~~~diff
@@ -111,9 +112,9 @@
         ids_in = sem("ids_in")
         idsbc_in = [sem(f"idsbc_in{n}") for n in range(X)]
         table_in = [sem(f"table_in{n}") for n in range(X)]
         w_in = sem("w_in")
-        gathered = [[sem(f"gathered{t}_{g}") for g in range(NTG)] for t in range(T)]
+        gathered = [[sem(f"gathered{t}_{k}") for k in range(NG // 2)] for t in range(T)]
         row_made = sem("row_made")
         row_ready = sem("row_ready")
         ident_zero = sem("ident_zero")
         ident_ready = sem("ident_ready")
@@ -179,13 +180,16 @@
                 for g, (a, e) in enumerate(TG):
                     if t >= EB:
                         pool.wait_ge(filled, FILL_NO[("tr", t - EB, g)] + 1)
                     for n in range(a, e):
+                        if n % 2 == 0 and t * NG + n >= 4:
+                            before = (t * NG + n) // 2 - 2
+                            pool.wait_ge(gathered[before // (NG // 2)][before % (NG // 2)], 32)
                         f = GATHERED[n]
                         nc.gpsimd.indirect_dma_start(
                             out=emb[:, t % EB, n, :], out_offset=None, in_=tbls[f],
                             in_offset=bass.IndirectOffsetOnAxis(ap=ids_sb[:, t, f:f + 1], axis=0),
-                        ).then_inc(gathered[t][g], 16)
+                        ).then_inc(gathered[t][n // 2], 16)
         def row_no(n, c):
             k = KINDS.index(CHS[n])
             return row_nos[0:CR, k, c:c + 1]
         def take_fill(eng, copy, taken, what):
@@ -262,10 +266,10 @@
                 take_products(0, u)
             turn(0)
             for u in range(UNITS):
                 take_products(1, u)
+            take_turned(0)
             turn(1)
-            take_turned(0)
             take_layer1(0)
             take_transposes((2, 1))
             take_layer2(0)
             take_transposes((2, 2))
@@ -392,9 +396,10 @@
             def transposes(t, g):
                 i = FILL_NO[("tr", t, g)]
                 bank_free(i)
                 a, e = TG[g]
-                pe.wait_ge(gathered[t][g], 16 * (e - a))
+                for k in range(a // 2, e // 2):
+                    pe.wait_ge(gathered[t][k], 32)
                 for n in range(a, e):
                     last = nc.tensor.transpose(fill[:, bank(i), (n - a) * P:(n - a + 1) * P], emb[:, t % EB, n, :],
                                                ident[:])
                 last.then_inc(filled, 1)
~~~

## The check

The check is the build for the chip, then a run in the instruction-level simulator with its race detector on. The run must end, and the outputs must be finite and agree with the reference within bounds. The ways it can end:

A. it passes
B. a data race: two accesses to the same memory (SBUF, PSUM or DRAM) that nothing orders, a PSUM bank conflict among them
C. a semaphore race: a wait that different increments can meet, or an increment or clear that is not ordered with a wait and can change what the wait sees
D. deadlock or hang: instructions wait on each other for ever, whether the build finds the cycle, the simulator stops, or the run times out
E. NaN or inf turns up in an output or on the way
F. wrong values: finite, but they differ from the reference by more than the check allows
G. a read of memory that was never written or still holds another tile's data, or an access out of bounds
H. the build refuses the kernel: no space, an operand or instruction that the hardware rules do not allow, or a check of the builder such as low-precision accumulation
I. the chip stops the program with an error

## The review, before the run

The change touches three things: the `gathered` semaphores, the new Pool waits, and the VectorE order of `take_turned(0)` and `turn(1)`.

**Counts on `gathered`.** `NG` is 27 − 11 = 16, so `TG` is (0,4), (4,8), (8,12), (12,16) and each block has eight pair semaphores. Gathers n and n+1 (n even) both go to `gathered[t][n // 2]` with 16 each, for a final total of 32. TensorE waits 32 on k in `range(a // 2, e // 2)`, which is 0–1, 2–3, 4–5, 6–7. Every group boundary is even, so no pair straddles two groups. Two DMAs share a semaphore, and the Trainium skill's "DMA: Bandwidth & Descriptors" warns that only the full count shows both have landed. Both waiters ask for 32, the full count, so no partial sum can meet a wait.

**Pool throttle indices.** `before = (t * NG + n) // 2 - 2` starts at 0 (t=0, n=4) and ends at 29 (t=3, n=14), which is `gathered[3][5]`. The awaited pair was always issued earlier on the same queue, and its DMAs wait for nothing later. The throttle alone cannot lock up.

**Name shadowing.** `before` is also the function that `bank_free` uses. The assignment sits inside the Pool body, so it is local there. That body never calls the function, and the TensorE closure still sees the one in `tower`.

============

* Exercise directions: Identify the lines of the data that contain the word "what". Copy each of them.

* The answer:
         def take_fill(eng, copy, taken, what):
C. a semaphore race: a wait that different increments can meet, or an increment or clear that is not ordered with a wait and can change what the wait sees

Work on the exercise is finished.